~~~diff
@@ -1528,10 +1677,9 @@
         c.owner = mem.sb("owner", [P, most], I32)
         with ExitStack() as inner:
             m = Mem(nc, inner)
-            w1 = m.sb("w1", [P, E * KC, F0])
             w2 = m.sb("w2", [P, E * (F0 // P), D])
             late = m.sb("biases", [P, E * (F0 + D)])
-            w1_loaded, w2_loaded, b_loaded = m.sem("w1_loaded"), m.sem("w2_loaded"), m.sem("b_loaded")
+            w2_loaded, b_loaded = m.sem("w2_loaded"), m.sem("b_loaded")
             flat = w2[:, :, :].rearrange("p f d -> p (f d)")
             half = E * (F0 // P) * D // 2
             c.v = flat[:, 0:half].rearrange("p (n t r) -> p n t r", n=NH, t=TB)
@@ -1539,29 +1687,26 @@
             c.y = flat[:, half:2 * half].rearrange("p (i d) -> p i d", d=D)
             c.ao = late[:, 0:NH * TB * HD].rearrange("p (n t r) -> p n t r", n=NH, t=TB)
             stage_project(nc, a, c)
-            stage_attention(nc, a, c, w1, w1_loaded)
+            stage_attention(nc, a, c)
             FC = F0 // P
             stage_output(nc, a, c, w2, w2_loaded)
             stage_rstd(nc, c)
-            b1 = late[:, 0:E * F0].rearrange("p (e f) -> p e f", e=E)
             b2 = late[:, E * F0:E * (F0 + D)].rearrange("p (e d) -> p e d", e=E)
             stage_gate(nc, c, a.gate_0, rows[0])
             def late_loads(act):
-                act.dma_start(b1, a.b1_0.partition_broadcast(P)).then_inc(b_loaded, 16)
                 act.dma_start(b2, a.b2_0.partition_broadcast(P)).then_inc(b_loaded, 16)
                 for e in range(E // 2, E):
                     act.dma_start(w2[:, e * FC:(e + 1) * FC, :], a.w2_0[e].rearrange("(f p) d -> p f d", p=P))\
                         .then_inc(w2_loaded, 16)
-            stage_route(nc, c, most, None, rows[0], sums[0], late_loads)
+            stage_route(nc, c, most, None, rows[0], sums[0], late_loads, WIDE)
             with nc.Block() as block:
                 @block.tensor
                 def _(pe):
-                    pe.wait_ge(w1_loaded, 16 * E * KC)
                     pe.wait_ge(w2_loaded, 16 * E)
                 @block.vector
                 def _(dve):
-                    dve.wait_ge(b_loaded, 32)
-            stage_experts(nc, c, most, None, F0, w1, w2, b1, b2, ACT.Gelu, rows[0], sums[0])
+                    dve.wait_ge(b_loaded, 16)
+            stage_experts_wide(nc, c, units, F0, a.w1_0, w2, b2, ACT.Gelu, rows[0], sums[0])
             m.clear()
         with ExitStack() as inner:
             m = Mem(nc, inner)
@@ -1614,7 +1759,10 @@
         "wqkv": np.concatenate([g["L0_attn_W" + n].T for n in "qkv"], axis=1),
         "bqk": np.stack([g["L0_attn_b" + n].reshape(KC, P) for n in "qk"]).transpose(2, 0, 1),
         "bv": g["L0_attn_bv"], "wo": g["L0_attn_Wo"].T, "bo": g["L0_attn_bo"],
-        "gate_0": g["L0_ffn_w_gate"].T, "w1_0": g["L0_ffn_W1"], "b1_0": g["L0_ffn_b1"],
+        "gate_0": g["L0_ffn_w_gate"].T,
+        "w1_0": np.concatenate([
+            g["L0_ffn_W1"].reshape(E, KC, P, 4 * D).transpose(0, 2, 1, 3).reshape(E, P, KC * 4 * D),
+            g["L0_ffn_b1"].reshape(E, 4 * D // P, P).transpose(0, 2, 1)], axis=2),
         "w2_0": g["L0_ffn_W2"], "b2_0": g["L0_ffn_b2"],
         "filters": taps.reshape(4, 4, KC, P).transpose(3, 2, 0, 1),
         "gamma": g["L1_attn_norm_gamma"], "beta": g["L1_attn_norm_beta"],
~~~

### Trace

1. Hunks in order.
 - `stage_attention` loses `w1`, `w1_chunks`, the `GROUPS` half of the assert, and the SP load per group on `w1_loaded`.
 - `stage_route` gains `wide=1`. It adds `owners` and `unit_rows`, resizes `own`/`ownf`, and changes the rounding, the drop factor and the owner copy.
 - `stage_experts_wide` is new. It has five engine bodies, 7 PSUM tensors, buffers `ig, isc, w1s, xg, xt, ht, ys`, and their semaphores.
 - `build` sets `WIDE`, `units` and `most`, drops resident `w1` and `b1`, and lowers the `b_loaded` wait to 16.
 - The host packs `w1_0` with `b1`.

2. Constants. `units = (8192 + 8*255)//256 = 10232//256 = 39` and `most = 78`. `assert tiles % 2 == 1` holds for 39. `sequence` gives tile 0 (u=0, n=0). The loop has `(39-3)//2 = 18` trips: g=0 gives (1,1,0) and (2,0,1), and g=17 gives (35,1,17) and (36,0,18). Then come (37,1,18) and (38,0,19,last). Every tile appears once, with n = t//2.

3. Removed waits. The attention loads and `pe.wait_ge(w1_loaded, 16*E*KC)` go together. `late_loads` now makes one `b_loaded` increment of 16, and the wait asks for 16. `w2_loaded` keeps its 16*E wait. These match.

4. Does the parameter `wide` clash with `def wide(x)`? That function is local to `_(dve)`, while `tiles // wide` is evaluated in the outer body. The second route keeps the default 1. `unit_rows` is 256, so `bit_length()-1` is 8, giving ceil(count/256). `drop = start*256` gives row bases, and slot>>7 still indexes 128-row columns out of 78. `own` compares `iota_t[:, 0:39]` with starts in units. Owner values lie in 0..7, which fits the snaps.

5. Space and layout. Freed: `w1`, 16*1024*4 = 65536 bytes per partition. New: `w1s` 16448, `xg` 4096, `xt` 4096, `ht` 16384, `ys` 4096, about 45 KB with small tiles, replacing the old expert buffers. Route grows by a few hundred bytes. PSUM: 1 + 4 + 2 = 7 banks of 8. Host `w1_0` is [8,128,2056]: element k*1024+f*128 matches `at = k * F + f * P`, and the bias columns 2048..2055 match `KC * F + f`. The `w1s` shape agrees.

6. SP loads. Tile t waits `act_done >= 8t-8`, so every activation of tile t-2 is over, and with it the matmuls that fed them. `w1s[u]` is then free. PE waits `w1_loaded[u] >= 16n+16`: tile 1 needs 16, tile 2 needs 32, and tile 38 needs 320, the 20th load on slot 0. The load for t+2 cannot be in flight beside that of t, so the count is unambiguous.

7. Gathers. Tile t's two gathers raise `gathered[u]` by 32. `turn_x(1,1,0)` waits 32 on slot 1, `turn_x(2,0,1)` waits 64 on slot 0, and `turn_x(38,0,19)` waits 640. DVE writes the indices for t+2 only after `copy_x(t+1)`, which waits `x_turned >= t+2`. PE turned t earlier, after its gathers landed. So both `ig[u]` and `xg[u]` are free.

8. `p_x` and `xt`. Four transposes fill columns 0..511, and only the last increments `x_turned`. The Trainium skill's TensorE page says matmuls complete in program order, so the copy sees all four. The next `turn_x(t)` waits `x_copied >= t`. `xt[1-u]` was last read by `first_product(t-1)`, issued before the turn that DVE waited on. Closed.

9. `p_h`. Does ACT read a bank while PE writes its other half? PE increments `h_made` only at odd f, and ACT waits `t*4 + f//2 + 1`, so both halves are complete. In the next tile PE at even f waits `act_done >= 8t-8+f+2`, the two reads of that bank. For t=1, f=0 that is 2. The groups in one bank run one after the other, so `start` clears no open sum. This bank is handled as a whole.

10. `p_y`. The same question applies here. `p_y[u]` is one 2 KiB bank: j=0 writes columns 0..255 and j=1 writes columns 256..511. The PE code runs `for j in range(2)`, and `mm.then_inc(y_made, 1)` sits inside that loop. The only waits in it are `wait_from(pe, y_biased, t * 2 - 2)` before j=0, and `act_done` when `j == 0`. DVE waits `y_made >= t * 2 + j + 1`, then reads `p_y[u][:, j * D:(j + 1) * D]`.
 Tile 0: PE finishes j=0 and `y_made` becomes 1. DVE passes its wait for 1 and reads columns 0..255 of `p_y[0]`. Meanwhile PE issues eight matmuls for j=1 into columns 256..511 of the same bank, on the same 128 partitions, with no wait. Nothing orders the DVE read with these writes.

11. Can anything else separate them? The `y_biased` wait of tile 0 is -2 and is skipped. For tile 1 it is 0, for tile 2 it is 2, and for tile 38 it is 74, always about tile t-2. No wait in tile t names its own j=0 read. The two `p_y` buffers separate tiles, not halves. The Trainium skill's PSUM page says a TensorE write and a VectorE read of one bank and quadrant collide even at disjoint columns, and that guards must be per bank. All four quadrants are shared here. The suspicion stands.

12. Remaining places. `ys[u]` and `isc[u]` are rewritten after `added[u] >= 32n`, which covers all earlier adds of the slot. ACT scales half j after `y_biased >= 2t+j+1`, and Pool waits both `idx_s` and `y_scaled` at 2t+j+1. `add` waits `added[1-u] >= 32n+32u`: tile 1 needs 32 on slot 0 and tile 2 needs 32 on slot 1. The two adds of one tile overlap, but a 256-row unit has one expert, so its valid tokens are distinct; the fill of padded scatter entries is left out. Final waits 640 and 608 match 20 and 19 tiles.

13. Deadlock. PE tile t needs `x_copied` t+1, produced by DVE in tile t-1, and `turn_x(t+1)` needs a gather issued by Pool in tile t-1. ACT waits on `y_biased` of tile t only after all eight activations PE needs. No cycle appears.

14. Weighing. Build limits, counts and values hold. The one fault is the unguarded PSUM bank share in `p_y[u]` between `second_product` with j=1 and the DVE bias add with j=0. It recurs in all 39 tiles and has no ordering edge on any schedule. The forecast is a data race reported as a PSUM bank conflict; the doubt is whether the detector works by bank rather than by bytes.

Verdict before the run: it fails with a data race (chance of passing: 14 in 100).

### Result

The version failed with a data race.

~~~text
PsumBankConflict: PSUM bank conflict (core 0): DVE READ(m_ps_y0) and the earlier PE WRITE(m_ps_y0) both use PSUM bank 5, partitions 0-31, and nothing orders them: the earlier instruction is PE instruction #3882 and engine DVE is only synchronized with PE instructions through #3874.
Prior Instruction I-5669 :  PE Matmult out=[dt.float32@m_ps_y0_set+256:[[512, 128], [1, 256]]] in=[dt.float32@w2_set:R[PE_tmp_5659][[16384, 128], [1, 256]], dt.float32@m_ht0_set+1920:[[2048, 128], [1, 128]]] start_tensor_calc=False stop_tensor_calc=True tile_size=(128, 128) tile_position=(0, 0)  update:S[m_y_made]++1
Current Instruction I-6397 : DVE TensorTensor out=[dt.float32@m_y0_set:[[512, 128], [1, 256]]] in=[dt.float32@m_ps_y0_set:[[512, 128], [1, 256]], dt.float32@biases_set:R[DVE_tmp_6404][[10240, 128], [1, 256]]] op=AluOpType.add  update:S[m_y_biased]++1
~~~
---*---
REQUIRED ACTION: Search the listing above for the word "gives", and copy every line that has it.

RESPONSE:
2. Constants. `units = (8192 + 8*255)//256 = 10232//256 = 39` and `most = 78`. `assert tiles % 2 == 1` holds for 39. `sequence` gives tile 0 (u=0, n=0). The loop has `(39-3)//2 = 18` trips: g=0 gives (1,1,0) and (2,0,1), and g=17 gives (35,1,17) and (36,0,18). Then come (37,1,18) and (38,0,19,last). Every tile appears once, with n = t//2.
4. Does the parameter `wide` clash with `def wide(x)`? That function is local to `_(dve)`, while `tiles // wide` is evaluated in the outer body. The second route keeps the default 1. `unit_rows` is 256, so `bit_length()-1` is 8, giving ceil(count/256). `drop = start*256` gives row bases, and slot>>7 still indexes 128-row columns out of 78. `own` compares `iota_t[:, 0:39]` with starts in units. Owner values lie in 0..7, which fits the snaps.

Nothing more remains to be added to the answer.